Myopia and close focusing distance (1 Viewer)

Arthur Red Rod

Well-known member
Hello everyone,

Today I was feeling bored in front of the television and decided to use my 7x50 Fuji's to look at Tolkien's orcs in greater detail. To my surprise, I was able to achieve razor-sharp focus and even had some remaining adjustment range in the individual diopter knobs at a mere ~3m away from the television. I proceeded to test the focus range for several minutes and realized that I could read the small lettering on an Amazon box label (approx size 10 font) less than 2m away.

The min. focus distance of this model is 5m per current Fuji specs, so I know this likely isn't an issue of manufacturing tolerances. With my limited understanding of optical physics, I concluded that it must have something to do with my myopia. As of my last exam in 2018, I have a -3.75 diopter in my left eye and a -4.00 diopter in my right eye.

I believe this is severe enough of a defect to give me a permanent "boost" in close focus distance compared to people with good vision. Of course, the trade-off is I cannot use binoculars with a narrow dioptre range without glasses, as the "negative" correction will often top out long before I get a good view. Have other members with corrected vision noticed something similar with their eyes? Perhaps I should look into insect study. 3:)
 

mpeace

Well-known member
Hi, I've been very interested in the effect of myopia and also prescription glasses on the view through binoculars. Certainly myopia results in achieving a closer focus. The effect is noticeable, but going from 5m to 2m is a bit extreme and I think a lot of that may be down to the manufacturer under-stating the close focus that often seems to happen.

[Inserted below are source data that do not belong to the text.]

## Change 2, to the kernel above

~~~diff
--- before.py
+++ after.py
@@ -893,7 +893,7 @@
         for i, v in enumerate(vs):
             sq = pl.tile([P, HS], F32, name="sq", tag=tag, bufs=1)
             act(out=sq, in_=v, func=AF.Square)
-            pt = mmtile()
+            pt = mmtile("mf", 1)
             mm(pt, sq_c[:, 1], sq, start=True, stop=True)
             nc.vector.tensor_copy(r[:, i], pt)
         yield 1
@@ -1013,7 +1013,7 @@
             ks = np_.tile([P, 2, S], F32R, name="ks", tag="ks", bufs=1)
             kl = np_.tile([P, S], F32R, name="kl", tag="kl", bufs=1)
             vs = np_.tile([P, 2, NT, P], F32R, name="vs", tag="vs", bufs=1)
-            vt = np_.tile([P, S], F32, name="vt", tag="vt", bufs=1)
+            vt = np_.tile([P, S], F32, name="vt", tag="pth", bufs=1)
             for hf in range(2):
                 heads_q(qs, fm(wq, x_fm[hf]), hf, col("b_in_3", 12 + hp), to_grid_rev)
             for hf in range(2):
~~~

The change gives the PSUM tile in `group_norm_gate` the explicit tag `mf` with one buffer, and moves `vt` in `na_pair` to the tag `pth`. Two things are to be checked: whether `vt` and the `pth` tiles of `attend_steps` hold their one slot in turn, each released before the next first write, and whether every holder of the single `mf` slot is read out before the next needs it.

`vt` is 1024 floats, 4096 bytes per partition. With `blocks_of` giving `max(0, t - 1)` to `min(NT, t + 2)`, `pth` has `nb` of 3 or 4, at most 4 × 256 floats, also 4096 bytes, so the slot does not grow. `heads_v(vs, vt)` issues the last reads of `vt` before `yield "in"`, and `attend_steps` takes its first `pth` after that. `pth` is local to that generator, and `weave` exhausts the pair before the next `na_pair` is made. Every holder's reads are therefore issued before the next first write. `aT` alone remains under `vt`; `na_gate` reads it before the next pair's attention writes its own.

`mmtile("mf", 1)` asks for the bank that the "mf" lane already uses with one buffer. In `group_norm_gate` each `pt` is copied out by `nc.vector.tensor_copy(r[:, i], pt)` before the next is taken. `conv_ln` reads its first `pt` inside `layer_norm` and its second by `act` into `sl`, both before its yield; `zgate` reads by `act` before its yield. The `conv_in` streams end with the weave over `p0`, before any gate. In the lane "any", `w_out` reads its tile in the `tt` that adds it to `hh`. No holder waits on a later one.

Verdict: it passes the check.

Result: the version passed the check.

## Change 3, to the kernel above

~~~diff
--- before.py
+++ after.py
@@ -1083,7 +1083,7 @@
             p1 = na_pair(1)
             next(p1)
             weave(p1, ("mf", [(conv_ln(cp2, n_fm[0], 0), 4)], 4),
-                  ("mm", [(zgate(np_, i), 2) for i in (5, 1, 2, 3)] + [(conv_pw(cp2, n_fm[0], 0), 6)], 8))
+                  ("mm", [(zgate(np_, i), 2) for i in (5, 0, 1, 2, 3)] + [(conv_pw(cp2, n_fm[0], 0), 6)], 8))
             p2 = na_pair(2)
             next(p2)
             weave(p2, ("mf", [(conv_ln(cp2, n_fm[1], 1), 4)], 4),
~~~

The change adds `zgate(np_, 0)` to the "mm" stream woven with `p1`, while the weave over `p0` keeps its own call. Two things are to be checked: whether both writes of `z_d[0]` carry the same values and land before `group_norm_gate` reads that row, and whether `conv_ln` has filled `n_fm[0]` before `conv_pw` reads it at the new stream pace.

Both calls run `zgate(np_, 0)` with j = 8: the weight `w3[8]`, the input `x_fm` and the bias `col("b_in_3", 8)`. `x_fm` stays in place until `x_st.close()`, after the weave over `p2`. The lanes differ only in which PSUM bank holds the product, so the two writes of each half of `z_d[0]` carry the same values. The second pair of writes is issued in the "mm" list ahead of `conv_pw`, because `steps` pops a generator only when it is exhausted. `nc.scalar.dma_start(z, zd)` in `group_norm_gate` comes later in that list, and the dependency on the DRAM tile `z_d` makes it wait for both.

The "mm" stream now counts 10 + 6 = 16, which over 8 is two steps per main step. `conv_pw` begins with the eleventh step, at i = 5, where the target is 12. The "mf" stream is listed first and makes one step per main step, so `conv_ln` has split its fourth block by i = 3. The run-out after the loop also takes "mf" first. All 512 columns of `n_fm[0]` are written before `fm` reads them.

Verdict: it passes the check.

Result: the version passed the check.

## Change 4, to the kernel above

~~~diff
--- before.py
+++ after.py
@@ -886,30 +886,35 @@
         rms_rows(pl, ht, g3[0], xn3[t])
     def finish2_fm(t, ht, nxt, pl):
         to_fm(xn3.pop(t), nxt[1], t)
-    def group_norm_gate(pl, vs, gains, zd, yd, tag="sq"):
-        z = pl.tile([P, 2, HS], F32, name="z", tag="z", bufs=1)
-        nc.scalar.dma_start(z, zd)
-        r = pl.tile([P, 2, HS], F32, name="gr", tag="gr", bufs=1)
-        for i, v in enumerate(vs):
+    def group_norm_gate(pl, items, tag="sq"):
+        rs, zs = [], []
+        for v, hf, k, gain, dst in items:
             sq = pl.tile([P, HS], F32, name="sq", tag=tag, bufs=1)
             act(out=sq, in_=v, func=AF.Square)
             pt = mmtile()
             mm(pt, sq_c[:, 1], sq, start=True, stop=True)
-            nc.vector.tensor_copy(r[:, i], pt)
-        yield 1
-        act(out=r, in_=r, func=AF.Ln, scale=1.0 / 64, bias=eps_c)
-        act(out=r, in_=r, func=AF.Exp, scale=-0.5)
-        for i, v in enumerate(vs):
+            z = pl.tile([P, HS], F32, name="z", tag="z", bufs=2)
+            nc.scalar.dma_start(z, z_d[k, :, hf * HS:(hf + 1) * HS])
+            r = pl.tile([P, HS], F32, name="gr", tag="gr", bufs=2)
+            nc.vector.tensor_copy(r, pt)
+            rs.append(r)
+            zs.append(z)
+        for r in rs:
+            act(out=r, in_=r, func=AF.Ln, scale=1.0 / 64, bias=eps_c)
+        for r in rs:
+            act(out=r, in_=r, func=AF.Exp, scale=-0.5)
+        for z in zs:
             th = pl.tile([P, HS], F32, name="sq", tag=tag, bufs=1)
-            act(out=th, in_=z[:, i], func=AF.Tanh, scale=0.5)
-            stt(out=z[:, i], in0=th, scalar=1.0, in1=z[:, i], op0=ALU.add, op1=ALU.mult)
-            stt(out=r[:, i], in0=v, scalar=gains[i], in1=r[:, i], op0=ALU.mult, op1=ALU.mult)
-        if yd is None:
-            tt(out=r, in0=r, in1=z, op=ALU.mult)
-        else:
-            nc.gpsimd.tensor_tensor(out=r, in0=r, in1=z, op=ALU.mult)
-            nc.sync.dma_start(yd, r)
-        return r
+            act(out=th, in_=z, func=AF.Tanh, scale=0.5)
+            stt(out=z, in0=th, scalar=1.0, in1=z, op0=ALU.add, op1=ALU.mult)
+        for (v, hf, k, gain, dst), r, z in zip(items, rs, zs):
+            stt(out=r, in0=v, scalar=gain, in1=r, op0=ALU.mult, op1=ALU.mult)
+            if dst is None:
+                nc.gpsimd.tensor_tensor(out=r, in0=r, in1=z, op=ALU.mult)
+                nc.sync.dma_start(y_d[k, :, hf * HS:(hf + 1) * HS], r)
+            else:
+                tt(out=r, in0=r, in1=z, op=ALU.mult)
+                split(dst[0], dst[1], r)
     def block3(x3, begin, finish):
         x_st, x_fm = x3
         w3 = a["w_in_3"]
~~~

With my Swarovski 8.5x42 ELs with my -2.75 eyes close focus shifts from the stated 1.5m to about 1.35m, which is still noticeable and useful. Other effects are a slightly increased apparent field of view and magnification. I've increased this effect on my binoculars by fitting the lenses of reading glasses to the eye cups and the focus tolerance still allows focus at infinity. If interested see https://www.birdforum.net/showthread.php?t=392597
 

Arthur Red Rod

Well-known member
Hi, I've been very interested in the effect of myopia and also prescription glasses on the view through binoculars. Certainly myopia results in achieving a closer focus. The effect is noticeable, but going from 5m to 2m is a bit extreme and I think a lot of that may be down to the manufacturer under-stating the close focus that often seems to happen.

With my Swarovski 8.5x42 ELs with my -2.75 eyes close focus shifts from the stated 1.5m to about 1.35m, which is still noticeable and useful. Other effects are a slightly increased apparent field of view and magnification. I've increased this effect on my binoculars by fitting the lenses of reading glasses to the eye cups and the focus tolerance still allows focus at infinity. If interested see https://www.birdforum.net/showthread.php?t=392597

That is a brilliant set-up and worth making into a mass-produced device. I should note that all of my close observations have been done without glasses. With glasses, I get focusing distances close to manufacturer spec, presumably because my eyes are temporarily "fixed" to the correct diopter of 0.

-2.75 is a pretty significant difference from -3.75 and -4.0 so perhaps that is why you are not seeing as amplified an effect? I have a friend with a -5.0 going in for Lasik in a few weeks, so I must remember to test with his eyes before the opportunity is lost!
 

PeterPS

MEMBER
Hi, I've been very interested in the effect of myopia and also prescription glasses on the view through binoculars. Certainly myopia results in achieving a closer focus. The effect is noticeable, but going from 5m to 2m is a bit extreme and I think a lot of that may be down to the manufacturer under-stating the close focus that often seems to happen.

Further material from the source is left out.